The economic stimulus package also includes new privacy and security requirements for the handling of medical records. Many of the provisions will become effective in 12 months. Although the focus of the legislation is on electronic records, most of the provisions apply to paper records as well.
The legislation expands the Health Insurance Portability and Accountability Act (HIPAA) to include business associates who work with medical records for doctors, hospitals and other covered entities. Under the legislation, business associates will be subject to criminal and civil penalties. This extension of HIPAA will greatly impact health IT companies.
The legislation also includes a requirement that covered entities and business associates notify individuals in the event of a security breach of their personal health data.
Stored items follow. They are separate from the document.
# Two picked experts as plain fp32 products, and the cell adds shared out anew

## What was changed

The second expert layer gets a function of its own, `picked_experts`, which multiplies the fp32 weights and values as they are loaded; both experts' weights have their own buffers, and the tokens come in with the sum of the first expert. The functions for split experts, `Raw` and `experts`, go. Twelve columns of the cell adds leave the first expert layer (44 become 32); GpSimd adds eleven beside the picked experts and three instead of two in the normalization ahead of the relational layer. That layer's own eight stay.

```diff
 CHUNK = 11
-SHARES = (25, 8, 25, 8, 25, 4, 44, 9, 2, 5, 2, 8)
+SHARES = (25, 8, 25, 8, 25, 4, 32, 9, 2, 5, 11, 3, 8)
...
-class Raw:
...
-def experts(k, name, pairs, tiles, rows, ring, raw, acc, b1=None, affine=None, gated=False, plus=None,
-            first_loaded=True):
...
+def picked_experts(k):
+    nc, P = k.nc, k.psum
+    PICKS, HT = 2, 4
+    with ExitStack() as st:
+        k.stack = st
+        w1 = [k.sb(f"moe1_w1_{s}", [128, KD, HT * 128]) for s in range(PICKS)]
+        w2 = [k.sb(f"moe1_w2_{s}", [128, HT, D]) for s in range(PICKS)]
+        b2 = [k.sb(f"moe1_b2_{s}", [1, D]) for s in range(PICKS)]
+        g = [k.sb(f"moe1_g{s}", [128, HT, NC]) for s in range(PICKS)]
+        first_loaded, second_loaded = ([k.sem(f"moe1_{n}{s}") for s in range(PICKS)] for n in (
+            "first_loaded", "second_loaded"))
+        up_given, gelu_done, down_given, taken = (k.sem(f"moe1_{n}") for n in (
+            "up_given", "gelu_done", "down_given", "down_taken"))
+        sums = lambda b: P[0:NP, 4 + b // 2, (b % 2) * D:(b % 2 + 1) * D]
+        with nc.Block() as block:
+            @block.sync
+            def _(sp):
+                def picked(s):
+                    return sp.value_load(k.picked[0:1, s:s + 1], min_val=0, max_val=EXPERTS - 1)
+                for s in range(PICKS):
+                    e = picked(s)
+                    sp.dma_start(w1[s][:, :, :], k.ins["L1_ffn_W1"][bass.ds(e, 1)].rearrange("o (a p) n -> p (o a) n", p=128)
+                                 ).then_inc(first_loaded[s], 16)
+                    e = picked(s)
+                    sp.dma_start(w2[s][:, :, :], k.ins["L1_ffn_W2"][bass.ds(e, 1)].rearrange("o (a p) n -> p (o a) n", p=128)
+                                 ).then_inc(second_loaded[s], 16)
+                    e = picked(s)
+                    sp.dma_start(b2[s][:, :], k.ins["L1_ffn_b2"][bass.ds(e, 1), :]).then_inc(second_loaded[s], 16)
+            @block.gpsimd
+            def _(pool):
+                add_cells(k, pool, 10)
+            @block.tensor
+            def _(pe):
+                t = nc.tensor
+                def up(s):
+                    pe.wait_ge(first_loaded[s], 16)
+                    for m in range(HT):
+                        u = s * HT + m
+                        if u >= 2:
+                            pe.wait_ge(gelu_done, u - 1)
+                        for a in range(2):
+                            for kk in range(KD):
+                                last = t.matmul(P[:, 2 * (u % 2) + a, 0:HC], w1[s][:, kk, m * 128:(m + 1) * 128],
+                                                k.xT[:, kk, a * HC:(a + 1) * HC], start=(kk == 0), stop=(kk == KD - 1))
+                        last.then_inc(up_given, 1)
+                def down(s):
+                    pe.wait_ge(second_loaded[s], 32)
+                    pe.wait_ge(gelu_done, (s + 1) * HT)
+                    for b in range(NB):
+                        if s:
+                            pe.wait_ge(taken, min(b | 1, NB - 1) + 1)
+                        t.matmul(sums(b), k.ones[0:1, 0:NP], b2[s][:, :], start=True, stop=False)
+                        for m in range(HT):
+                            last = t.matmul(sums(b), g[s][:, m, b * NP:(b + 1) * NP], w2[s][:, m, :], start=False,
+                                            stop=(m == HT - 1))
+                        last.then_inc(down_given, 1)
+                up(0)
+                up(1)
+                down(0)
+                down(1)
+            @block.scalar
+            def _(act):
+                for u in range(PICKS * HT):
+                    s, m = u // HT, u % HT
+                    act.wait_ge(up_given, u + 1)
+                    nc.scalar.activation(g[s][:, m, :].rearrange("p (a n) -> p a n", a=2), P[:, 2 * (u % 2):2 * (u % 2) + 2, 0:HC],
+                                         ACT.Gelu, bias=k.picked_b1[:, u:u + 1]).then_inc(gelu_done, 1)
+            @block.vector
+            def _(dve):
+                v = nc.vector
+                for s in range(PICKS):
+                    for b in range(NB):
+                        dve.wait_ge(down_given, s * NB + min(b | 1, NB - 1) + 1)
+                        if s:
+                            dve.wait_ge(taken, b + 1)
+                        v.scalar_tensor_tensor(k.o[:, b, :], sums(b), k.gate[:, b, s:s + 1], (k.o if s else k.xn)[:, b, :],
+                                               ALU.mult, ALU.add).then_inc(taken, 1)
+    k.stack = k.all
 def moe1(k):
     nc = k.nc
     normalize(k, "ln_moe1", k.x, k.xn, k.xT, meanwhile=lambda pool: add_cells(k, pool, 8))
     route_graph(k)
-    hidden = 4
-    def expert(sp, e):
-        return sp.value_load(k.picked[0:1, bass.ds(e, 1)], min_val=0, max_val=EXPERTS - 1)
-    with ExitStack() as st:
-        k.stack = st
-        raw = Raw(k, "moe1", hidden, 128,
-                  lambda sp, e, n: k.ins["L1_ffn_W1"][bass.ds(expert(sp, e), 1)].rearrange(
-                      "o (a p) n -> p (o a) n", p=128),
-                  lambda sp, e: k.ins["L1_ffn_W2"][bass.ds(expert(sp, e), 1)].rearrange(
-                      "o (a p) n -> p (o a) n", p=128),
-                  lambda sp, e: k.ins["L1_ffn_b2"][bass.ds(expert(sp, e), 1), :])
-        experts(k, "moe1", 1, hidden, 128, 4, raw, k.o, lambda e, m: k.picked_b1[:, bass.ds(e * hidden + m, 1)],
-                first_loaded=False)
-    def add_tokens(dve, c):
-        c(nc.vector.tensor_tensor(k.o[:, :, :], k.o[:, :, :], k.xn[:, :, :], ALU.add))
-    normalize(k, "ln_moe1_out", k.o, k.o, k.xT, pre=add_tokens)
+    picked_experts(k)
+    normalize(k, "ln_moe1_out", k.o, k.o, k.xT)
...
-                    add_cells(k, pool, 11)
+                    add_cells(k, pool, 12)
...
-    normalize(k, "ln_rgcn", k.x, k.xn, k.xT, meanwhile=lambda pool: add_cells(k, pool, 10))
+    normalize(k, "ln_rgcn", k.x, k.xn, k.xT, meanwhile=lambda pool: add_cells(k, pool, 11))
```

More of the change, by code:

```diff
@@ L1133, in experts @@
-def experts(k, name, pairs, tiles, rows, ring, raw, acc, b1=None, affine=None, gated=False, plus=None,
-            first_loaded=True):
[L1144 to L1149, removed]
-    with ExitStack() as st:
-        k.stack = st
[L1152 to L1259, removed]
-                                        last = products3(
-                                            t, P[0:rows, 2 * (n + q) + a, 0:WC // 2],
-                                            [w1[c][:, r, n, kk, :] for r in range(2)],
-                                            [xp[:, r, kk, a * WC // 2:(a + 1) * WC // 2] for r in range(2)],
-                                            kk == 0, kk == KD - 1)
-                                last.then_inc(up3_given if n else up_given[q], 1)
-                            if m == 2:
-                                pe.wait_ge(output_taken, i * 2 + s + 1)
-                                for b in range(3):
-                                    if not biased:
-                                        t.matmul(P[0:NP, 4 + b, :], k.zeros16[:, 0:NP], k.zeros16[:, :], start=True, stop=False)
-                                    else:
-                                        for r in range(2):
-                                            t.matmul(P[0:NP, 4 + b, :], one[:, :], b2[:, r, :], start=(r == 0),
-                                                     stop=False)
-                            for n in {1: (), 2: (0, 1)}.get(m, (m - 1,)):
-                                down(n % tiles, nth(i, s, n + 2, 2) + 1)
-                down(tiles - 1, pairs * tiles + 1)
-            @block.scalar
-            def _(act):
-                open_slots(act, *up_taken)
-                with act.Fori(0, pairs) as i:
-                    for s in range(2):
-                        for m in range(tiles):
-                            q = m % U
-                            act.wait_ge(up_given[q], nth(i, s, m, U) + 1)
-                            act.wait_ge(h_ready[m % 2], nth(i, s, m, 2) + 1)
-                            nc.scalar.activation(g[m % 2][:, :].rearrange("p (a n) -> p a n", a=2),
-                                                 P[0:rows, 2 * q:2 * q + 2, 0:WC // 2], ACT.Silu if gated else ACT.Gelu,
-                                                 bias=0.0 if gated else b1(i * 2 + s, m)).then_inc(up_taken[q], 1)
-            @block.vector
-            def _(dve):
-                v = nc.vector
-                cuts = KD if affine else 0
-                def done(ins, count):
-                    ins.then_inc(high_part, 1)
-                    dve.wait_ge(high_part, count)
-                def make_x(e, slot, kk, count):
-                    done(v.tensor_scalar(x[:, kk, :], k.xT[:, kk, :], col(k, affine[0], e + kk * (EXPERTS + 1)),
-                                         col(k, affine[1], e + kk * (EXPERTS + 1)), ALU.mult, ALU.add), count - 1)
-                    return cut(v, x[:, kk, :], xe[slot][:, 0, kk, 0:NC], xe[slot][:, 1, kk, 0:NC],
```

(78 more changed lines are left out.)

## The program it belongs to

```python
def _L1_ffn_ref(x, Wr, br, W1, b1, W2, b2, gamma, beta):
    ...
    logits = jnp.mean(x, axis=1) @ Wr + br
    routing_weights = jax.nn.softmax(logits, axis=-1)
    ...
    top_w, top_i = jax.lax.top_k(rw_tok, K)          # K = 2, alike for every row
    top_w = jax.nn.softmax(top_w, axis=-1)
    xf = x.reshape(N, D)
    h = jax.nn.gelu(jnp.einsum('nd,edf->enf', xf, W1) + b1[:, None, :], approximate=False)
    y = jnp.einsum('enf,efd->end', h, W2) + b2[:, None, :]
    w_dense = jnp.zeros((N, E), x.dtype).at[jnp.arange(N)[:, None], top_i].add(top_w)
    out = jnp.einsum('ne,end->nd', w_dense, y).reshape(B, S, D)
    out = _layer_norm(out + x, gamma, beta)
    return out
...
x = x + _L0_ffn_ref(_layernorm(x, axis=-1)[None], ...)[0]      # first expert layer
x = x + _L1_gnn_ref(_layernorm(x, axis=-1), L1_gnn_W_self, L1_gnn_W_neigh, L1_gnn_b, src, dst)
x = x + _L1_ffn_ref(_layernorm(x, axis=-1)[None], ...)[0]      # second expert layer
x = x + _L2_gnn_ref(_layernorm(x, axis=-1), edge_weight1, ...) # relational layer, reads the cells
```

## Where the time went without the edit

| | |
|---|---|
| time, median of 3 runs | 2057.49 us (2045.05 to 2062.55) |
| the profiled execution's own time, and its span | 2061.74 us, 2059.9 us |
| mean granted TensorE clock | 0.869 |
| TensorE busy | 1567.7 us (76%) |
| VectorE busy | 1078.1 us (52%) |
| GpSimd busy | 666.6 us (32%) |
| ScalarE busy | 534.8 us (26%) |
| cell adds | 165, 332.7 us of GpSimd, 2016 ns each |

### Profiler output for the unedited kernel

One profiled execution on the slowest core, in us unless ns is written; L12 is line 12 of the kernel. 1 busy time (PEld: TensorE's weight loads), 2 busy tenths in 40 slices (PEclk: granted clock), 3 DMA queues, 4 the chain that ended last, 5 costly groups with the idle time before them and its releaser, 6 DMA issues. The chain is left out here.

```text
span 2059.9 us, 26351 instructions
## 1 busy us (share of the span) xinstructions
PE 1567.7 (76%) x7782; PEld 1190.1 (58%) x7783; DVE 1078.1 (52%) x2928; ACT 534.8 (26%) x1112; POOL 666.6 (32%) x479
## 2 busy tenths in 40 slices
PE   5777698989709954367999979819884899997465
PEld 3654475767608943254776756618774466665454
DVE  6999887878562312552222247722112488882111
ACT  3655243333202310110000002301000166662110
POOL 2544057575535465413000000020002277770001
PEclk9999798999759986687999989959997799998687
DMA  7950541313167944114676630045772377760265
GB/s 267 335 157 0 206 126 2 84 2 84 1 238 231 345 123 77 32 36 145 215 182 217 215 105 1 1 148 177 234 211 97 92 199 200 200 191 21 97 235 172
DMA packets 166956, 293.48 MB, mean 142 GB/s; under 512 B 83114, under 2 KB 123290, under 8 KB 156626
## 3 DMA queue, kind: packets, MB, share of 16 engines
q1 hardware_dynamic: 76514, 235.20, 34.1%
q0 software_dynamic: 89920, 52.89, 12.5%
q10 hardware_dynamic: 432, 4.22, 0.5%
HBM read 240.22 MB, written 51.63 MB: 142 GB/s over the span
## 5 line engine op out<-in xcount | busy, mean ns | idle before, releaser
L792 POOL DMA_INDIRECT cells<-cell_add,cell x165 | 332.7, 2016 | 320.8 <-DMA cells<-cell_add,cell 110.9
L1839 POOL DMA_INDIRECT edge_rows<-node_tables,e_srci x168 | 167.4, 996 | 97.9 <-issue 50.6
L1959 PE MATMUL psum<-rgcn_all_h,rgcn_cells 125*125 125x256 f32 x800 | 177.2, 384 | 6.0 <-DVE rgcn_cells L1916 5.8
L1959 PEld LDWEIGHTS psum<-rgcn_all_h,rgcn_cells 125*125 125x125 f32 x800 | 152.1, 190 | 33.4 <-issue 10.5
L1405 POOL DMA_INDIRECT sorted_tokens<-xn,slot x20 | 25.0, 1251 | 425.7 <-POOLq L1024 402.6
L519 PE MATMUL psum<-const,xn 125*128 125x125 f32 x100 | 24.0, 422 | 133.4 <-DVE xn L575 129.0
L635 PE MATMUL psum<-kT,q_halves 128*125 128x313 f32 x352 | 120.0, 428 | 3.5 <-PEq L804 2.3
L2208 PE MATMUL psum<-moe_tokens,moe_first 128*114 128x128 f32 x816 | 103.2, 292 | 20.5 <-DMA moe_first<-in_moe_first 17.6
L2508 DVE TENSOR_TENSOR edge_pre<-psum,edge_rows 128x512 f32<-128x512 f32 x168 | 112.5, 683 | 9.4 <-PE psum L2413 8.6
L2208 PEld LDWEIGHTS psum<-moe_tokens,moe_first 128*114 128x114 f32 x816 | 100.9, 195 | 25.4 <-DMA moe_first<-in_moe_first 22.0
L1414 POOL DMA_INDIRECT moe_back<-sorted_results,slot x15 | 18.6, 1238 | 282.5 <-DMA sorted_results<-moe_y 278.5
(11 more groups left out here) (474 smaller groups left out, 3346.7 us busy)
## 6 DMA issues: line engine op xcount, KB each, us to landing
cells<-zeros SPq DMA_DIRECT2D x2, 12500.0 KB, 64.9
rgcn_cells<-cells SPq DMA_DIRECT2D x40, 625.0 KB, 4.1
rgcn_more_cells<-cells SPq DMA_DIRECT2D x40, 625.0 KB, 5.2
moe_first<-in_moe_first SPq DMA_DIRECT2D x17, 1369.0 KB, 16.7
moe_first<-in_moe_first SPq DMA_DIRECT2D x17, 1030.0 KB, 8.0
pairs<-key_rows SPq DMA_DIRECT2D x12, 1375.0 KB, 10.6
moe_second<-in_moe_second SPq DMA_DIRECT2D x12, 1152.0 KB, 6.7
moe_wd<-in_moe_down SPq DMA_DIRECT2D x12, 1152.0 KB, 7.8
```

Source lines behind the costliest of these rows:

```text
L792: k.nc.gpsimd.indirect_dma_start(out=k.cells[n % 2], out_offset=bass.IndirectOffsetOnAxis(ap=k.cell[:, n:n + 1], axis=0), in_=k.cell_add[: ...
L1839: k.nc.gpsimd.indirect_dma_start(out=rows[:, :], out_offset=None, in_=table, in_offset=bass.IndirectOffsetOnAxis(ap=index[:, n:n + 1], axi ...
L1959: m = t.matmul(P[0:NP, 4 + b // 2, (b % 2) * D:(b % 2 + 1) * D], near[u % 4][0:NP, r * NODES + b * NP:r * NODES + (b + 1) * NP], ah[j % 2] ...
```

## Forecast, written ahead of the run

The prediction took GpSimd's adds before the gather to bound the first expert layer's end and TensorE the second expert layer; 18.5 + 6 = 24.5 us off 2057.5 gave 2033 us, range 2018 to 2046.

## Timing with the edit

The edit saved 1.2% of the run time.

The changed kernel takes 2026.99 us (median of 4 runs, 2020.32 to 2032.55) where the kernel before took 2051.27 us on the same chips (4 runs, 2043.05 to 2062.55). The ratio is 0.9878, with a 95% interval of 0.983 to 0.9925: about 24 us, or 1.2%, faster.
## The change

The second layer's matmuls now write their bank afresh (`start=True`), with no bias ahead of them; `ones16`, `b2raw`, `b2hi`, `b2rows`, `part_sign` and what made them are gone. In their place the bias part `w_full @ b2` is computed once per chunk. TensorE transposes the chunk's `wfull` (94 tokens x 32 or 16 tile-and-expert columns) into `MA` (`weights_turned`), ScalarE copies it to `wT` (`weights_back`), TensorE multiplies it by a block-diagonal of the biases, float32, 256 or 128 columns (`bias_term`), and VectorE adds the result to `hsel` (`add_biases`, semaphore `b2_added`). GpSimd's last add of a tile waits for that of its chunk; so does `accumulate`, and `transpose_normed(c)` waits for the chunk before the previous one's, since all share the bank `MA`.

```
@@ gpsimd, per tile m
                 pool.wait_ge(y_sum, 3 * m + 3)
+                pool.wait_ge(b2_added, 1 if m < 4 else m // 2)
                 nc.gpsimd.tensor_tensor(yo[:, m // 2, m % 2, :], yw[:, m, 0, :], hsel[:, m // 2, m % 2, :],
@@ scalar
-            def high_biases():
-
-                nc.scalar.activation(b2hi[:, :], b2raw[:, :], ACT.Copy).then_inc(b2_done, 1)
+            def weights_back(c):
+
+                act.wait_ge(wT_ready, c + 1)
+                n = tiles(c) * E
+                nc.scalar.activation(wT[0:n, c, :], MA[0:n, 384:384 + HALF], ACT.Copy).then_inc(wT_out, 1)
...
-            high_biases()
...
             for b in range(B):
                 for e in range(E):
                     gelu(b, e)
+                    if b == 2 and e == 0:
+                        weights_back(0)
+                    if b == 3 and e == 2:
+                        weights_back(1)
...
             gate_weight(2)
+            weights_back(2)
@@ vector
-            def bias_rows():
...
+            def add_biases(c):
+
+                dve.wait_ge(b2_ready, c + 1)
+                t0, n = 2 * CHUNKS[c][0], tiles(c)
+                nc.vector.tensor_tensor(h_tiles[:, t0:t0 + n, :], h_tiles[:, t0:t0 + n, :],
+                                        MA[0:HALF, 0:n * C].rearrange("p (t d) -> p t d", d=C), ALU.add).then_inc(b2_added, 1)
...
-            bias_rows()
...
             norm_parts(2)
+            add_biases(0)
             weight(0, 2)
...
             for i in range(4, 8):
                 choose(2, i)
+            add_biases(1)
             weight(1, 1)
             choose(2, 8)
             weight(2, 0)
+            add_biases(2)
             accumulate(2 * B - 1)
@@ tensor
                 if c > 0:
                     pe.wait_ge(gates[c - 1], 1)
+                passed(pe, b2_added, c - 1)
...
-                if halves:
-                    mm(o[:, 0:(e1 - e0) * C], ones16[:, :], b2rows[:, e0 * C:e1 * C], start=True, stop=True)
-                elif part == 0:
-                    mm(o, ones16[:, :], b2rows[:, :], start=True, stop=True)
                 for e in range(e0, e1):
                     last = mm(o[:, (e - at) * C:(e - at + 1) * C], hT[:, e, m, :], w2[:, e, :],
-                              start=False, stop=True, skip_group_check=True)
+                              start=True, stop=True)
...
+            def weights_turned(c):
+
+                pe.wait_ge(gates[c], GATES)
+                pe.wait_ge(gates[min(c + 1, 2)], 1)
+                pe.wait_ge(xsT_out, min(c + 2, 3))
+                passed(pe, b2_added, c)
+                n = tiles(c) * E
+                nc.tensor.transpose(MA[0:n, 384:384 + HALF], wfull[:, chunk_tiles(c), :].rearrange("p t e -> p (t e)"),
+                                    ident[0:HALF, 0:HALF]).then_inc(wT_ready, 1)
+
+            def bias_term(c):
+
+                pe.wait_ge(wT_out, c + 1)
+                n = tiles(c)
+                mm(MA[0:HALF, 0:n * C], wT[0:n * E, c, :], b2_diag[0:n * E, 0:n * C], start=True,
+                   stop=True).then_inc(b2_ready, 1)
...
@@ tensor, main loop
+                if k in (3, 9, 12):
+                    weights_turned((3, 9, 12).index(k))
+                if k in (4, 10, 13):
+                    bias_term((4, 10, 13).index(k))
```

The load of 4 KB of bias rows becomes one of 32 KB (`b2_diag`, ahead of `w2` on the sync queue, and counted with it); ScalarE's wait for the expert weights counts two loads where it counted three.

Breaches that involve 10 or more patients must be posted on the covered entity or business associate's website. Breaches involving 500 or more patients must be disclosed to prominent media and must be immediately reported to HHS. These breach notification provisions will preempt less stringent state laws, creating a federal “floor” for notification requirements.
The Act also requires HHS to issue guidance within 18 months as to what constitutes the "minimum necessary" amount of data for purposes of HIPAA's requirement that the minimum necessary data may be disclosed for non treatment purposes.
The legislation also includes provisions for the following:
- Prohibiting covered entities and business associates from selling individuals' health records without the individuals' specific consent;
- Extending the HIPAA Privacy Rule to cover companies that offer EHRs to individuals; and
- Providing that patients may block physicians from sending their information to insurance companies if patients pay for their appointments.
The Act increases penalties for HIPAA violations and gives states attorneys general enforcement rights on behalf of citizens. In addition, the Act requires that regional privacy advisers be appointed in HHS's 10 regional offices. The privacy advisers will be responsible for ensuring compliance with the new rules. Finally, a new Health IT Policy Committee and Health IT Standards Committee will become the lead advisory board to the Office of the National Coordinator for Health Information Technology at HHS, replacing the privately run National eHealth Collaborative.